If v is the velocity of the wave, the frequency is given by

\begin{align*}\\ f &= v/\lambda = v/2L \\ \end{align*}

Kundt’s dust tube consists of a glass tube PQ. A cork B is a attached at one end of the tube with a wooden handle which can be moved inside the tube. A rod EA of given material for which the velocity of sound is to be measured is clamped at the middle. The front end of the rod has an aluminium disc attached to it. The tube contains air at room temperature and little lycopodium powder is sprinkled along the length of the tube as shown in the figure.

**Velocity of Sound in Solids**

When the rod is stroked at E by a resigned at E by a resigned cloth gently in the direction of EA, the longitudinal vibrations are set up in the rod. The free and E of the rod acts as a source of the same frequency, and sound wave travels along the tube through the air which is reflected at the fixed end B, the vibrations are transferred to the air column. The cork B in the tube can be adjusted such that the air column resonates with the vibrations of the rod and a stationary wave in the tube causes the licopodium powder to become violently agitated. The distance between the consecutive nodes is determined by measuring the distance between several of them and taking the average of them.

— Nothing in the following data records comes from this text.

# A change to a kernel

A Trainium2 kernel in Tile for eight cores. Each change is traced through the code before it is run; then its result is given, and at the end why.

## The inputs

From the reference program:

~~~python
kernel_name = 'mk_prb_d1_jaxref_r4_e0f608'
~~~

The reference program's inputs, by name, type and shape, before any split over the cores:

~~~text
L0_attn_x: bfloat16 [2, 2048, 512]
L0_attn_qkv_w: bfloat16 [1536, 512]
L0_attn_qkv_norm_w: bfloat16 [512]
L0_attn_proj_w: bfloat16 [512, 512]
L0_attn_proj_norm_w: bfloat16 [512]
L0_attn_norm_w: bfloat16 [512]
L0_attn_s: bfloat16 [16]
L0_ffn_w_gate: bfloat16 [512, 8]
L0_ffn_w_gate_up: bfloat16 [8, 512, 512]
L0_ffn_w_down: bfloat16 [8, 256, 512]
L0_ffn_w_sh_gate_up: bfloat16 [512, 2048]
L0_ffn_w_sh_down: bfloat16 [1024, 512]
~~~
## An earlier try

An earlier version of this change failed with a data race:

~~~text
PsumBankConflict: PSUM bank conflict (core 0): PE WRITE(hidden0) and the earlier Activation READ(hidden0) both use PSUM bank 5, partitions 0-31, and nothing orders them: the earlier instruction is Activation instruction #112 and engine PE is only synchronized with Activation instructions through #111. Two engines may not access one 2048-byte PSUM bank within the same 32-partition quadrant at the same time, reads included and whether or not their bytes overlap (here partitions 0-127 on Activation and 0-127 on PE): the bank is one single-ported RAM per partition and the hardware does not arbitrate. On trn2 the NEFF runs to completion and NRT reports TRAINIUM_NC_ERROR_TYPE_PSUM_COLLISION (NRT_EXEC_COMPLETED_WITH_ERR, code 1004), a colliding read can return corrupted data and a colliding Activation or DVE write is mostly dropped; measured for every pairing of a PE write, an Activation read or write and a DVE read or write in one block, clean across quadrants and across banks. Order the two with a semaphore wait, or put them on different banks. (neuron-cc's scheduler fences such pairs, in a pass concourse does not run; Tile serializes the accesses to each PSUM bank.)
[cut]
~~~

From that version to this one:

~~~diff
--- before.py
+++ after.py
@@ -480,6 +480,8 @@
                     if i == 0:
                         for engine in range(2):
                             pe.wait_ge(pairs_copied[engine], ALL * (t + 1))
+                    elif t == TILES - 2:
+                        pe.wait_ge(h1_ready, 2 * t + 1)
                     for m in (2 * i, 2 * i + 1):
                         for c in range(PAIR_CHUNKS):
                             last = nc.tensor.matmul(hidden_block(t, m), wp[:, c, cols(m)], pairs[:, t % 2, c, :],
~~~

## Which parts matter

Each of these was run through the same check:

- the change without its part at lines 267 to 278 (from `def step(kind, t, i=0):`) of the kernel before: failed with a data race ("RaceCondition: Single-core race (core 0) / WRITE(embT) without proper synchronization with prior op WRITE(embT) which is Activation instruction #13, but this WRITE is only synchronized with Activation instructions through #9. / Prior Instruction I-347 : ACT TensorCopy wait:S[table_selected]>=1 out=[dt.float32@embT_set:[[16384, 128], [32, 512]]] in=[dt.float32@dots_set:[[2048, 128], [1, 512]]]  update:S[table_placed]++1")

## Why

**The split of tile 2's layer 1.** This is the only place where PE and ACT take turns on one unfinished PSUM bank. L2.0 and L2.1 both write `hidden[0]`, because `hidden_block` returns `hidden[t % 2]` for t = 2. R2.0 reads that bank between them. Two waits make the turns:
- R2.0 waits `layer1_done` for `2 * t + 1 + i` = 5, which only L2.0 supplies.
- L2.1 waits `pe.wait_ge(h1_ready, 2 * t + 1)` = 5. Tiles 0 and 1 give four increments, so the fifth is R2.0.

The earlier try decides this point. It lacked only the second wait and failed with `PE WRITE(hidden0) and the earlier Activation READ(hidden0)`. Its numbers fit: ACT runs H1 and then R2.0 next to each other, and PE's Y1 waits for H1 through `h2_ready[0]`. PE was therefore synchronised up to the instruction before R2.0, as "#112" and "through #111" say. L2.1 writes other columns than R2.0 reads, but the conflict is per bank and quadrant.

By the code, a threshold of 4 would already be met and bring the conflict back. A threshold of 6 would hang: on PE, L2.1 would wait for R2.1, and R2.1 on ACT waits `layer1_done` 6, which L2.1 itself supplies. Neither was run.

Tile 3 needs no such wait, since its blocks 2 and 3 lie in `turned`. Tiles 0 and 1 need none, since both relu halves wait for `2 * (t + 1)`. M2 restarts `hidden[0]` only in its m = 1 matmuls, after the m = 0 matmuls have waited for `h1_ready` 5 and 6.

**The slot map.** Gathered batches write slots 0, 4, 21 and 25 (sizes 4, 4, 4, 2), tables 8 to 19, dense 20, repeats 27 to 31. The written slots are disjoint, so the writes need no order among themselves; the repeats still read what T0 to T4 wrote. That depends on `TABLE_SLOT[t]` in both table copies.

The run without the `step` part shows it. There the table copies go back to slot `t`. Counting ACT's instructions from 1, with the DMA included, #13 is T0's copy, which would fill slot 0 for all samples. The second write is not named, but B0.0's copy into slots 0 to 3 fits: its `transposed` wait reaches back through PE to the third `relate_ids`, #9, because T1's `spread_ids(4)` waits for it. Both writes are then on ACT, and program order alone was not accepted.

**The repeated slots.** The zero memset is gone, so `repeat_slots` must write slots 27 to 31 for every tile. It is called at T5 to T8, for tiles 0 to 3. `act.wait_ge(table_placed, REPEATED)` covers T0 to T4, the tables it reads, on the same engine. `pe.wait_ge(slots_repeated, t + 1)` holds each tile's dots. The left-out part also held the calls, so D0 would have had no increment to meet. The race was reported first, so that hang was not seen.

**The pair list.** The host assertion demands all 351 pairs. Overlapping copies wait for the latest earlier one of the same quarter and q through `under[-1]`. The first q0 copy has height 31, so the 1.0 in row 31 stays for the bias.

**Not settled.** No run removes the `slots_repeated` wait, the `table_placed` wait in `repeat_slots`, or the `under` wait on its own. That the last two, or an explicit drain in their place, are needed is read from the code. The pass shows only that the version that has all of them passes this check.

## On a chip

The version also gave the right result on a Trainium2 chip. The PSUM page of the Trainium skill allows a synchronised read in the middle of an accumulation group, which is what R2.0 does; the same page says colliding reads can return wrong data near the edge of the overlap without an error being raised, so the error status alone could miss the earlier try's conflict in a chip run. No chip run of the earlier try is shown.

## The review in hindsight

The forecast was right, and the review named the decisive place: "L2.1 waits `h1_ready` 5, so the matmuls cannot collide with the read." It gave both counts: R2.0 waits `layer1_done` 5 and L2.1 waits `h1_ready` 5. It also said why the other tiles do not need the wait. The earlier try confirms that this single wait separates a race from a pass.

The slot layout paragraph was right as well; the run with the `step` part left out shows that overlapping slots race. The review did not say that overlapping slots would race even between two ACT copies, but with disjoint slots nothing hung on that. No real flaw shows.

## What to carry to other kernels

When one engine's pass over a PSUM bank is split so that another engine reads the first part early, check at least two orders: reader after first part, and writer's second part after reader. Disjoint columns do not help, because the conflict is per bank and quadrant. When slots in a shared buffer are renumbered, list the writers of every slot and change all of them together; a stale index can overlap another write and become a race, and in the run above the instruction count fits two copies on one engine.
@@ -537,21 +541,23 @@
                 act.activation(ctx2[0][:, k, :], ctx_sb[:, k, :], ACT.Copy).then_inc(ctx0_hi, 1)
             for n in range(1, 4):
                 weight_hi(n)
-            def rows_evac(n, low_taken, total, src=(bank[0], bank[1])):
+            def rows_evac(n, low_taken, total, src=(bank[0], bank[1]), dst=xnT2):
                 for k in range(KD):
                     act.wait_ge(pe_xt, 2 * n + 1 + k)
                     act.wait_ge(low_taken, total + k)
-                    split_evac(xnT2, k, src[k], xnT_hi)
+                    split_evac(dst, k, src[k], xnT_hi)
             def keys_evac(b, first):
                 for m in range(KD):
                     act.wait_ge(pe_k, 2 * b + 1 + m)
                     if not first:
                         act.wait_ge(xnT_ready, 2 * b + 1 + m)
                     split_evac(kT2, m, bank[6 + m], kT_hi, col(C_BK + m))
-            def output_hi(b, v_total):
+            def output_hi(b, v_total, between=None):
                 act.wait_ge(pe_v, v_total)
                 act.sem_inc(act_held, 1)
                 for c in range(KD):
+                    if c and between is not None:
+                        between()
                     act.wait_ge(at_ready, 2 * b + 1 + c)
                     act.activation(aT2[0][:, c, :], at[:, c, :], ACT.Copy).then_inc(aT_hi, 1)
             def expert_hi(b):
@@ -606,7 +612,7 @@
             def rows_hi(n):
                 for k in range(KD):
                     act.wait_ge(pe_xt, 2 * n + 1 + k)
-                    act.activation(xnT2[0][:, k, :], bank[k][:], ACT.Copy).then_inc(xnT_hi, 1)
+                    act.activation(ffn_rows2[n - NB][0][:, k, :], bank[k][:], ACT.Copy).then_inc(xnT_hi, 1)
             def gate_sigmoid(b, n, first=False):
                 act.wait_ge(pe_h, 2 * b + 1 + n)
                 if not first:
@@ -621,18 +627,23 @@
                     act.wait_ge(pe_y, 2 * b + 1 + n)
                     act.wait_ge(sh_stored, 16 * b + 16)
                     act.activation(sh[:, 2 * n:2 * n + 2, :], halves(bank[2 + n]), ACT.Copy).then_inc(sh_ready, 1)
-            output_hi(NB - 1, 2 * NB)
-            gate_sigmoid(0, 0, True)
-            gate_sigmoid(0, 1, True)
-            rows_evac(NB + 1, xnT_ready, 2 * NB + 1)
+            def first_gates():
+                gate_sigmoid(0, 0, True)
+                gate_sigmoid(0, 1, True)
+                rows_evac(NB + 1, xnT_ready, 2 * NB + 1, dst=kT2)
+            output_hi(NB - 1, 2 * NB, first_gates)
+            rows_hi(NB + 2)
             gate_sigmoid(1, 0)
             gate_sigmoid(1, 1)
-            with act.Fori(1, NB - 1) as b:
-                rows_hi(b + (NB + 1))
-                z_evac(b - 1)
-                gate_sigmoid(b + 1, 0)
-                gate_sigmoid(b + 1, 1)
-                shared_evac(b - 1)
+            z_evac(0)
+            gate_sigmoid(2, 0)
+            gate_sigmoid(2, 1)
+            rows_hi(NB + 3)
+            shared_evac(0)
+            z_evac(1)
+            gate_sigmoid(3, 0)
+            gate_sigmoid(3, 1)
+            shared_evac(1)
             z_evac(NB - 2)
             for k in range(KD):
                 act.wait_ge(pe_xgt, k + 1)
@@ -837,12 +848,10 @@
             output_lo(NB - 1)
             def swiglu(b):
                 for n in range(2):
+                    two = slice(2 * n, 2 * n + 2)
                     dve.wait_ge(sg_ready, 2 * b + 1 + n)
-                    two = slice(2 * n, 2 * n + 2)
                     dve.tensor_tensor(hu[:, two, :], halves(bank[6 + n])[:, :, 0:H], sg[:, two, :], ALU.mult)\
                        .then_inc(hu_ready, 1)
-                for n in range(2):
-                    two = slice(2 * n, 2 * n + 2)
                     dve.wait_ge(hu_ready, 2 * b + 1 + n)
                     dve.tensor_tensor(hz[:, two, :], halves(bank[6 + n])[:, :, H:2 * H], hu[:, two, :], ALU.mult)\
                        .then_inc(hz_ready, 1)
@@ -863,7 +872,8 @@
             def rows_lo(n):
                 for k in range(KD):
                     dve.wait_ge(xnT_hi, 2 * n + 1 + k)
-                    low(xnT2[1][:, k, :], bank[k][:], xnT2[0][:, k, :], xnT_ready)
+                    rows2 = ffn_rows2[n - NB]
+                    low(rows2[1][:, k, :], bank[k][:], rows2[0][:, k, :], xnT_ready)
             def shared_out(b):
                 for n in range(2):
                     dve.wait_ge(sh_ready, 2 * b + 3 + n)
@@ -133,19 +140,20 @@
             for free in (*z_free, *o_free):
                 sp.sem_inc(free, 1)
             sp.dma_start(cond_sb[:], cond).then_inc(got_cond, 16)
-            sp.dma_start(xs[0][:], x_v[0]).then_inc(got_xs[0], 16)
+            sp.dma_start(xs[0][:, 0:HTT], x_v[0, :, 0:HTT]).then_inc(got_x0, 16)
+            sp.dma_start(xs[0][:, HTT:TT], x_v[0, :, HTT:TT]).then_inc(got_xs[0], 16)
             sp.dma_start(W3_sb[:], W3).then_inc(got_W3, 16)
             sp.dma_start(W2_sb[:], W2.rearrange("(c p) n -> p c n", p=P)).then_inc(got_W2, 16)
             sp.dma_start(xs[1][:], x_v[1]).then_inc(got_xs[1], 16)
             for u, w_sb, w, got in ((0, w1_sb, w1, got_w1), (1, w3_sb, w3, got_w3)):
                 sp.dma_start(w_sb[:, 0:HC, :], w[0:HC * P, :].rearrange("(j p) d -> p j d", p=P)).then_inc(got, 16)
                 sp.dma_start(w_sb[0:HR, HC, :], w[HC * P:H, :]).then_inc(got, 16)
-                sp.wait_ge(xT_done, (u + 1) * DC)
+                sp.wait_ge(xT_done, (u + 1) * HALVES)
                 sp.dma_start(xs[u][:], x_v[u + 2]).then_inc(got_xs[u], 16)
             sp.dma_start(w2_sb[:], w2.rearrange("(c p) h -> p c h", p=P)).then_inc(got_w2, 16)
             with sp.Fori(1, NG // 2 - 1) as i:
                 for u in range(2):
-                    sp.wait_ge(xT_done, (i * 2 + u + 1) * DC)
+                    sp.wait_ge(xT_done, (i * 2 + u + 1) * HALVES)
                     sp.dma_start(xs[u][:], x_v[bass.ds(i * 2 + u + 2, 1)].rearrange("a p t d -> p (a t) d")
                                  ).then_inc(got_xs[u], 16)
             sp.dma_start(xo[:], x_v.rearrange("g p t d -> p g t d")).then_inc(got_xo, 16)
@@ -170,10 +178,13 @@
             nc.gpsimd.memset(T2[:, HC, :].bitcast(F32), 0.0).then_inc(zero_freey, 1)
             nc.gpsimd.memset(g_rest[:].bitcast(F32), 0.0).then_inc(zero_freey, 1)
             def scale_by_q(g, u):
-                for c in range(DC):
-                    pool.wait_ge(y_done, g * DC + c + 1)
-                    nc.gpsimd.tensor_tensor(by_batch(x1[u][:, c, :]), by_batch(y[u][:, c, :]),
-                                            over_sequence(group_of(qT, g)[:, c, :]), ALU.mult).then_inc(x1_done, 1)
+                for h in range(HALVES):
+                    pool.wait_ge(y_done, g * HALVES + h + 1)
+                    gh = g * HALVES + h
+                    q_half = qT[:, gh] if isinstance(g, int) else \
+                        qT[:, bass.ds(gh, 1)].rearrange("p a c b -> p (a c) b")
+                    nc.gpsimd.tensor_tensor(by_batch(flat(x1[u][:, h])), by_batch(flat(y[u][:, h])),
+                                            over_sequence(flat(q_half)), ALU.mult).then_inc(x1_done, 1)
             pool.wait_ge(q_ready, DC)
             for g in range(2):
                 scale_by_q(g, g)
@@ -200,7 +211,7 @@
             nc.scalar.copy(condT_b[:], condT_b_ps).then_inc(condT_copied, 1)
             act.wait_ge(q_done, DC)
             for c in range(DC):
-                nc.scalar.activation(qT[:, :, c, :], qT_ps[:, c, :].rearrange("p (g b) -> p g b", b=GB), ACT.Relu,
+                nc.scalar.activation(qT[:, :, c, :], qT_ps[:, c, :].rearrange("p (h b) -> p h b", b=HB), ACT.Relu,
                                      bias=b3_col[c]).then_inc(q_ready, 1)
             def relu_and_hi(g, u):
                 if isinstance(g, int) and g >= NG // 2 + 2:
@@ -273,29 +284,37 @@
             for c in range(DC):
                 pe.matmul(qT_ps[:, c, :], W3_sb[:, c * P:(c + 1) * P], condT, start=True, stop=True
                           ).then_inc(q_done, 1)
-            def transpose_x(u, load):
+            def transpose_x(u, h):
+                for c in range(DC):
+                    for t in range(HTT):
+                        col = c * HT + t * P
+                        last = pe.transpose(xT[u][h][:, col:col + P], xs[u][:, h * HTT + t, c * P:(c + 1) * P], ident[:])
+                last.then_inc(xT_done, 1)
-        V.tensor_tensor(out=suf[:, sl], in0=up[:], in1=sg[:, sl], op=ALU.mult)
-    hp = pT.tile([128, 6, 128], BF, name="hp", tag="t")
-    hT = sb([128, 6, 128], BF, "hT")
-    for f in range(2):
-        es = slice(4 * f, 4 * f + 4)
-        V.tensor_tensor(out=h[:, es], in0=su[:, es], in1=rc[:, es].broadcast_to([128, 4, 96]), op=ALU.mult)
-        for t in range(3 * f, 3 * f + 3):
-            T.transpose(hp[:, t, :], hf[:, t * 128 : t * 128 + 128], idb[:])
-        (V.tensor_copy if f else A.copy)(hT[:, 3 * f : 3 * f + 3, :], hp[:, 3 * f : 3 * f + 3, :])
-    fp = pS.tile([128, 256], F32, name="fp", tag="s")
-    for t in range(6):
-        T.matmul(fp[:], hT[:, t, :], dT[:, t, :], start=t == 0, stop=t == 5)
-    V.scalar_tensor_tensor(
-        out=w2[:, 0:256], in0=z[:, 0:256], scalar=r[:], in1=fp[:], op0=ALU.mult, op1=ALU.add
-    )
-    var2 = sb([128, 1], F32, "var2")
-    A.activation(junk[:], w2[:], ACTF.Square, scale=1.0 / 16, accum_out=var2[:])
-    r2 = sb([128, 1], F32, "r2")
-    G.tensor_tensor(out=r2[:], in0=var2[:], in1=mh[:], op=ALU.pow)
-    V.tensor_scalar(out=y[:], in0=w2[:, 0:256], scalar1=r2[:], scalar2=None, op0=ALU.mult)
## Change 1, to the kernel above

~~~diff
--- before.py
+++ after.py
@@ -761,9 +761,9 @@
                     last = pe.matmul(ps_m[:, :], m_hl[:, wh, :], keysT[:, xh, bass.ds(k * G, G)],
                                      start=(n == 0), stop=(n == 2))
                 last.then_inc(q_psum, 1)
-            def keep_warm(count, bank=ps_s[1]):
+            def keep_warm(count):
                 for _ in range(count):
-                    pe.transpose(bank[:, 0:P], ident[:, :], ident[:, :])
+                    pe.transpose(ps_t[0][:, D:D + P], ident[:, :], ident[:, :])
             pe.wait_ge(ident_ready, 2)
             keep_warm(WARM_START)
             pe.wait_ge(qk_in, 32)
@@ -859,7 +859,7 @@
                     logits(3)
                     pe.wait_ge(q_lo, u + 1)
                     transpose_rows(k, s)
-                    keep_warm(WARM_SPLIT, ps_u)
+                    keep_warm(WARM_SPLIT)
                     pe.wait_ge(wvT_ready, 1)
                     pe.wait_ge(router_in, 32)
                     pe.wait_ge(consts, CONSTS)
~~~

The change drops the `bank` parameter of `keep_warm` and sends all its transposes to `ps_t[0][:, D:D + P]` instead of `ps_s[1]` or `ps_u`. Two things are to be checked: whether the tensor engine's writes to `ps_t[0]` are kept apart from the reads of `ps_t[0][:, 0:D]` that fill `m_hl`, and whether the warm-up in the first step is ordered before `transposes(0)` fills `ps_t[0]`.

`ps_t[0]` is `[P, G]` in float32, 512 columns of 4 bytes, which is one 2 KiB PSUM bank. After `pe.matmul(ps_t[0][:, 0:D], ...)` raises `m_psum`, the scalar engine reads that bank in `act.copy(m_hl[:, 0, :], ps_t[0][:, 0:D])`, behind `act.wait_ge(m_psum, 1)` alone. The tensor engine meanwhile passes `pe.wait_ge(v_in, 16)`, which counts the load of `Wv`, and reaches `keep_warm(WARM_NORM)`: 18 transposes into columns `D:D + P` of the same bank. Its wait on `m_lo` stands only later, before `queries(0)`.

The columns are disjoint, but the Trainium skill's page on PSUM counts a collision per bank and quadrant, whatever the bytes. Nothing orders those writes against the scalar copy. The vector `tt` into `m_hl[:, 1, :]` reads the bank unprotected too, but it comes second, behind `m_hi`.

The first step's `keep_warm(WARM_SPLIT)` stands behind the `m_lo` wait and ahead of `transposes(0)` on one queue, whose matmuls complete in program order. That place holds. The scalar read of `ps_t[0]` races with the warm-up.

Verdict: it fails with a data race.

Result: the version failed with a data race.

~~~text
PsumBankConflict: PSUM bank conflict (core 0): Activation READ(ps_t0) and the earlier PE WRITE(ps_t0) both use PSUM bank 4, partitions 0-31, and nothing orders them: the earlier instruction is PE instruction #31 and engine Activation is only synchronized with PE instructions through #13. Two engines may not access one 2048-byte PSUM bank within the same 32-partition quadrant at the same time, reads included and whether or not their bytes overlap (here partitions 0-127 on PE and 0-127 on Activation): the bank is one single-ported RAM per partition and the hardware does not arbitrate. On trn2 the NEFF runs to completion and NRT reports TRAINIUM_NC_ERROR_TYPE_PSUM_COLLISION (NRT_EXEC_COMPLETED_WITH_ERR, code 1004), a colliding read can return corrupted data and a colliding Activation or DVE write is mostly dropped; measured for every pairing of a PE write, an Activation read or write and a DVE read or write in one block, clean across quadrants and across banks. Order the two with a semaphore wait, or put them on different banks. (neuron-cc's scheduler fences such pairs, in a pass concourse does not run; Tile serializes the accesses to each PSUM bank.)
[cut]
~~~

Let the length of the rod be l_{r}and the mean distance between the consecutive heaps be l_{a}. Then

$$ l_r= \frac {\lambda _r}{2} \: \text {and} \: l_a = \frac {\lambda _a}{2}$$

Let v_{r} and v_{a} be the velocity of sound in rod and air respectively. So for the rod, frequency \begin{align*}\\ f &= \frac {v_r}{\lambda _r} = \frac {v_r}{2l_r} \dots (i) \\ \text {and for the air column,} \\ f &= \frac {v_a}{\lambda _a} = \frac {v_a}{2l_a} \dots (ii)\\ \text {Equation} \: (i) \: \text {and} \: (ii), \: \text {we have} \\ \frac {v_r}{2l_r} &= \frac {v_a}{2l_a} \\ \therefore v_r &= v_a \left [\frac {l_r}{l_a}\right ] \dots {iii} \\\end{align*}

Thus, knowing v_{a}, l_{r}and l_{a}, the velocity of sound in rod can be calculated.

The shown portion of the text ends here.